EU legislation permitting funding cuts requires that breaches of the rule of law by the member state in question represent a direct threat to the EU budget. Not respecting judicial independence does represent such a threat as it means prosecutions of those connected to the ruling party for misuse of EU funds may not succeed. Attacks on gay rights and migrant rights, though objectionable, do not have the same budgetary impact.

Furthermore, a decision to cut funding needs the support of a “qualified majority” of EU governments (55 per cent of states, representing 65 per cent of the EU population). The Hungarian government is not alone in its social conservatism and scepticism towards migration. It would be much harder to maintain majority support for action to uphold the rule of law if other socially-conservative states feel that upholding this principle precludes them from pursuing their preferred policies in these areas.

While the union must uphold basic liberal democratic values, what we consider to be basic liberal democratic values must be limited unless we are to place the EU’s political authority under unsustainable burdens.

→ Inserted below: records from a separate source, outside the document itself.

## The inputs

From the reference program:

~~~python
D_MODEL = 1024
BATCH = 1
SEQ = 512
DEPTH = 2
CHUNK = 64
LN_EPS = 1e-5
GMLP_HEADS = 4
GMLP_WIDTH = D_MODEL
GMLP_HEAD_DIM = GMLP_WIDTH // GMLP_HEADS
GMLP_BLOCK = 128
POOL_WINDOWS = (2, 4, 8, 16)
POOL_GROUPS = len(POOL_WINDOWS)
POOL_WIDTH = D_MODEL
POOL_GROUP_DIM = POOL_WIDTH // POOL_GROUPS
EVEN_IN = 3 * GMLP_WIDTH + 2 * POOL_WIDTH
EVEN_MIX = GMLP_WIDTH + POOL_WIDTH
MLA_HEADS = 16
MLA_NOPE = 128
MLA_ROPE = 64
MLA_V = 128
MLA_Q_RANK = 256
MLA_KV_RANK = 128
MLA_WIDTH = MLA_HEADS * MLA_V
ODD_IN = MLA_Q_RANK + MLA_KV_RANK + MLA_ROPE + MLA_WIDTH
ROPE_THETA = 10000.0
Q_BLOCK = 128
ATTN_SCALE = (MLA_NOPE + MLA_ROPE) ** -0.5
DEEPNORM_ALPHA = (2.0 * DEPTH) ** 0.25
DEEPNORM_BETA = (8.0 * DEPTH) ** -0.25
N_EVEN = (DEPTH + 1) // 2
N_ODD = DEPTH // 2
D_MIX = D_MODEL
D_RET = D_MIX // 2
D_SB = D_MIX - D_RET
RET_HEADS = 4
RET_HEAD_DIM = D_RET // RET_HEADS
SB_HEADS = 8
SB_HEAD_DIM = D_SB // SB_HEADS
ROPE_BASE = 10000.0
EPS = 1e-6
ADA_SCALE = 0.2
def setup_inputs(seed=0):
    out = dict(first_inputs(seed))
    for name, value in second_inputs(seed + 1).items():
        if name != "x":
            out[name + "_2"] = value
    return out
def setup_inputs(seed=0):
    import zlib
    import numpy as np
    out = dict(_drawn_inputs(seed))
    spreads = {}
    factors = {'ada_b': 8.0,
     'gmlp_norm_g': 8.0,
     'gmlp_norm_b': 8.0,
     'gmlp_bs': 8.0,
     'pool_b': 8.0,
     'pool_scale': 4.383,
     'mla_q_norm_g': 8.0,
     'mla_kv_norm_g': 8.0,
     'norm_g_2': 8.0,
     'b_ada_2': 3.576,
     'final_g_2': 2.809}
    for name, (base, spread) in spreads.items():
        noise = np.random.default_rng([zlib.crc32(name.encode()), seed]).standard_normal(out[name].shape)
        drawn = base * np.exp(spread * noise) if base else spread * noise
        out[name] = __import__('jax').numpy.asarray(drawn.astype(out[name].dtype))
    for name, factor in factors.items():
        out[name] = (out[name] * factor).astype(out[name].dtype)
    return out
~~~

The United States is a much more integrated polity, yet even there, attempts to impose liberal outcomes in areas such as abortion and gay marriage have placed the authority of the supreme court under strain.

A narrow approach by the union in this area is in tension with the predominant Irish narrative around European integration which sees EU membership as having played a major role transforming Ireland from the socially conservative, monocultural society it was in 1973. But it would be wrong to think that the Irish experience will necessarily be repeated elsewhere.

Indeed, the role played by EU bodies and the European Court of Human Rights in Ireland’s transformation was more one of nudging along and encouraging an Irish process of change rather than forcing such change themselves.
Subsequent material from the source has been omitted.